(Stored data entries)
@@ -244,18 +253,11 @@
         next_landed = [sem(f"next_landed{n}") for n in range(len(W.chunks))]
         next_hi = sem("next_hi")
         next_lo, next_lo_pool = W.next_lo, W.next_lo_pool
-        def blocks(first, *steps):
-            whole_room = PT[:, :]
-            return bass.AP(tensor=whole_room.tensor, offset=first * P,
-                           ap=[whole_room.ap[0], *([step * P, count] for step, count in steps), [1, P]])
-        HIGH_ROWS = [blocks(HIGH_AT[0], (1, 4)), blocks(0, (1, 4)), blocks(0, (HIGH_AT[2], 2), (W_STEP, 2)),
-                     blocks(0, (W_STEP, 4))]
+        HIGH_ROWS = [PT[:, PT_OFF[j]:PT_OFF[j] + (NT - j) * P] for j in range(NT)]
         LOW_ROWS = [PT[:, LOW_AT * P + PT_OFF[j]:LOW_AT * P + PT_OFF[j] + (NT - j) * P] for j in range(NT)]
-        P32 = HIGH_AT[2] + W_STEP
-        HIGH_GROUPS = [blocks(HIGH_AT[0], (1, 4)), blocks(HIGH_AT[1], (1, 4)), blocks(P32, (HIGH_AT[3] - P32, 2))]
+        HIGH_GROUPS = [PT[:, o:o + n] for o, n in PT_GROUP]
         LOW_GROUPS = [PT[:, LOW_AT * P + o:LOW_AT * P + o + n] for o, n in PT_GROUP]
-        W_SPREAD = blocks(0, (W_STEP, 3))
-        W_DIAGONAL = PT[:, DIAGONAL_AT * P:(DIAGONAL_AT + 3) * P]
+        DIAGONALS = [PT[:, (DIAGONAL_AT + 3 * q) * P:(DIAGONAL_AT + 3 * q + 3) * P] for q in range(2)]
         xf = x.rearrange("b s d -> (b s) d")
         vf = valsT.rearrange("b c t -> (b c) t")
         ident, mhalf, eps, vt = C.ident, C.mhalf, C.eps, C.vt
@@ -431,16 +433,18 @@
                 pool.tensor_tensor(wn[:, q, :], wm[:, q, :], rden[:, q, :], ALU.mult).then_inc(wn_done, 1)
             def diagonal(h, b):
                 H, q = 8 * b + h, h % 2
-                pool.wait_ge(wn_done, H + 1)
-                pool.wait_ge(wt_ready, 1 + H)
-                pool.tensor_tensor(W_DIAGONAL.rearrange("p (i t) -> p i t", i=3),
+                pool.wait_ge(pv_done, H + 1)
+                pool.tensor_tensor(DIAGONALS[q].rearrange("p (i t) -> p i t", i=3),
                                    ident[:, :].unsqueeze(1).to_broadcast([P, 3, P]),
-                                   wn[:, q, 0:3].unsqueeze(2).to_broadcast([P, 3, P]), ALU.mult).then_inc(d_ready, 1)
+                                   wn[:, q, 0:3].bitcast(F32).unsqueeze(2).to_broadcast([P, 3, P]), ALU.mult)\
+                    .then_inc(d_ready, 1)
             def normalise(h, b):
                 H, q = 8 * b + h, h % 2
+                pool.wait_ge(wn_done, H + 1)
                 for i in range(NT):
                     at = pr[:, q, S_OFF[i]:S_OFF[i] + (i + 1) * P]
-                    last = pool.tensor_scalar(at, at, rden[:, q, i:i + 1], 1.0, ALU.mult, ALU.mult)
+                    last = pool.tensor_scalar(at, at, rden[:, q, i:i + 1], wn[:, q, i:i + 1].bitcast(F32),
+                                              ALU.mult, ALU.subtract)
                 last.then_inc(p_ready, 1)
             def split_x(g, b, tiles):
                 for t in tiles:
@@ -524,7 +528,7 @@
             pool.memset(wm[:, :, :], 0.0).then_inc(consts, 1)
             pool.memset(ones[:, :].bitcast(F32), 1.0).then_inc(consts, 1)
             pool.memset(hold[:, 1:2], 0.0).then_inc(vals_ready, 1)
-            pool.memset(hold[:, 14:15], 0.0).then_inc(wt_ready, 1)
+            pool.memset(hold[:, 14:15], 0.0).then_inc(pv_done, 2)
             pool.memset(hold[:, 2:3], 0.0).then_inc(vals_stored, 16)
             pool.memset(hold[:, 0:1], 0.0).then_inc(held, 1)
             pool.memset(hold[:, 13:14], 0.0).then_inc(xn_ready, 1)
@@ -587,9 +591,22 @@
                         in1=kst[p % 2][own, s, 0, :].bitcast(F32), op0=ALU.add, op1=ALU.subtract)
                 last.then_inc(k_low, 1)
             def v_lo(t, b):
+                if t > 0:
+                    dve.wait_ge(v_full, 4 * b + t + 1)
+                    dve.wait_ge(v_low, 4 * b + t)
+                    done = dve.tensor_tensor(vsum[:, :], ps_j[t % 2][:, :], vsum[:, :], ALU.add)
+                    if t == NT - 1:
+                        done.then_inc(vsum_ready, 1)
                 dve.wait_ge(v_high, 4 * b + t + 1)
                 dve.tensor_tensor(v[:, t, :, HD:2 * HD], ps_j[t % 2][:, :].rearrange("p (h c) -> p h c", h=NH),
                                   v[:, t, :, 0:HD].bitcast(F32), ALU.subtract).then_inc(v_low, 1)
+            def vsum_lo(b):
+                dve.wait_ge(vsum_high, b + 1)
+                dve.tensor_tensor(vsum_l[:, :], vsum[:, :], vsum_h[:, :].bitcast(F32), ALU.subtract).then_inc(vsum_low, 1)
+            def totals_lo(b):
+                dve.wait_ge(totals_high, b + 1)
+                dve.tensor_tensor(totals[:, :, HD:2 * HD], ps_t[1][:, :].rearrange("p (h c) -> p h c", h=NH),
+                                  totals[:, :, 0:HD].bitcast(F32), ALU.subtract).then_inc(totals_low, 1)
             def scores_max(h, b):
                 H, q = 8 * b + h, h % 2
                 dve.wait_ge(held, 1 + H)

§ TASK GOAL
The answer to this exercise is one number: how many lines of the records above contain the string "first".

§ ANSWER TO THE EXERCISE
2